With this in mind, an object was instantiated for each aggregation type (count, average, sum, etc). Each of these objects were self-contained in the sense that they all held the relevant statistics needed to calculate the final output of the aggregation.
Below is an example of what this very basic, naïve approach to simple, ungrouped aggregations looks like:
Cool. Now for the hard part. Implementing group-bys. The above implementation looks great until you think about what you need to accurately depict a group-by. We are now required to keep the value of the aggregation for each value of the field we’re grouping by.
Let’s say we want to calculate the sum of a field and group it by the host from which the log came. In order to output the correct aggregate for each value of host, we need to store/compute the aggregate for each unique value of host. Well shit, now we’re growing memory linearly based on the cardinality of the host field, which last time I checked, is unbounded.
Okay. So it actually gets worse. Now I want to group by host and sourcetype. We need to extrapolate the pattern above and store/compute the aggregate for each unique set of group-by fields. This presents us not only with a memory problem but a compute problem as well. We need a data structure to minimize the memory usage as well as lowering the compute time to figure out which aggregate to update when a new event comes in to the system.
Ultimately, it made sense to use a trie here. We only have to perform n O(1) lookups, where n is the number of group-by fields, in order to reach the aggregation node. A trie also allows us to merge common group-by field values, reducing some memory overhead.
Hooray! We’ve accomplished the functionality portion of our journey. Now, we need to make sure that customers can actually use aggregations at scale without OOM killer being invoked.
Below is an example of what our new trie-based data structure implementation looks like:
Now that we have an optimized data structure for separating out the unique combination of group-by field values, we need to figure out how to reduce the memory footprint even further, so we are not crippling systems with the aggregations pipeline function.
One thing that we haven’t addressed is the aggregations themselves. If you look back at the previous diagrams, you’ll see that we’re creating a node for each aggregation being performed; however, some of these aggregations actually share common data within them. For example, if you’re aggregating the sum, count, and average of a field, all you really need is the sum and the count, but we’ currently storing the count and the sum in two places, each in their respective aggregation functions and within the average aggregate function.

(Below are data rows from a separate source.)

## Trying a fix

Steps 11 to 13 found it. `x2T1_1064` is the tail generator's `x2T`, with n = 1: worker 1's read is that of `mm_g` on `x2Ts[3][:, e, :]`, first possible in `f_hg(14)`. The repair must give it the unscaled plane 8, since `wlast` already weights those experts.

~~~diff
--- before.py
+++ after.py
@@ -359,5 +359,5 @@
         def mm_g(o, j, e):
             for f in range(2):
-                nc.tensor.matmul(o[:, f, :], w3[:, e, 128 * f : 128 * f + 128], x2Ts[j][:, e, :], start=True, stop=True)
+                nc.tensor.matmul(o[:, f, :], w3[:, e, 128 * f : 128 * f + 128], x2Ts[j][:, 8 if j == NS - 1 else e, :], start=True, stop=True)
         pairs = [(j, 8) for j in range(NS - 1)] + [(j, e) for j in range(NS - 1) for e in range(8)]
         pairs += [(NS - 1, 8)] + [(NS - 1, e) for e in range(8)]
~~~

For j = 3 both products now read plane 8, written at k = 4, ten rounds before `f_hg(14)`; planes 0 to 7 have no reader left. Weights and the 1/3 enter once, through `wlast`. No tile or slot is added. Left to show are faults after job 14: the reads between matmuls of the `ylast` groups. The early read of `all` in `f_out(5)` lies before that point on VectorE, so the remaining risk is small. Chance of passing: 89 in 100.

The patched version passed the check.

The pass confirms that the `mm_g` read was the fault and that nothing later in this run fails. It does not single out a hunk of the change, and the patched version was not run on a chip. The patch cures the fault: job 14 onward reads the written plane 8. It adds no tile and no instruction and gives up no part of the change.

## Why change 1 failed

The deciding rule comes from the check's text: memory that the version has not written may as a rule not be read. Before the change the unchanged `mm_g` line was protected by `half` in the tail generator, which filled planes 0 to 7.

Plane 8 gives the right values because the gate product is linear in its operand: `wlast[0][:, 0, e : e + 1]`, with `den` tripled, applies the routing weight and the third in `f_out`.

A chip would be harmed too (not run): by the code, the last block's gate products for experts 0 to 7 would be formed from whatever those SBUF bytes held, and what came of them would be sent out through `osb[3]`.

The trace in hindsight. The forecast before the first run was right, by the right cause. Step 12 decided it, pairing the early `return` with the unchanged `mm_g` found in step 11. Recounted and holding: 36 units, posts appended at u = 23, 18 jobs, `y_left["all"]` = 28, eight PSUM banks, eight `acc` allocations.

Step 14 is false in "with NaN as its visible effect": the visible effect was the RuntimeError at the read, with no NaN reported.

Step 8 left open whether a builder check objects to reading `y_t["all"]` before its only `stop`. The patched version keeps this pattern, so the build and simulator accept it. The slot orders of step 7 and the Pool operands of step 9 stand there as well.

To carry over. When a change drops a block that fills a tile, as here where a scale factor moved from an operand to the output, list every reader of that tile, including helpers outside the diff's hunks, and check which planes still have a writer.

Clearly we can do better here. That’s where sufficient stats comes into play. Let’s just calculate the statistics we need for any given field, and then we can render out correct aggregates when outputting events.
First step we need to take is refactor our existing data structures to talk to this sufficient stats data structure instead of the aggregate objects themselves.
Below is a diagram showing the system swapping out aggregation objects for sufficient stats:
Now that we’ve successfully refactored the system to use a sufficient stats object, we can merge all sufficient stats calculations for a unique field/group-by-val combination into a single node. This successfully trims down the number of leaf nodes in our trie from one node per aggregation (with multiple aggregations per field) per group-by value combination to one node per field (regardless of the number of aggregations for that field) per group-by value combination. This helps us scale dramatically since customers typically want to turn a field into a dimension (i.e. perc, mean, min, max, count, sum, etc).
At this point, you might be asking about the aggregate functions that are not sufficient stats backed. Those typically fall into two different categories: unique state or shared state. Unique state is pretty simple, you are required to store/compute the state for the aggregate in a unique manner for that aggregate (i.e. earliest() or latest()). Shared state is just an extrapolation of sufficient stats. The best example I can give for this is when we came across numeric instability with the initial variance calculation we were using.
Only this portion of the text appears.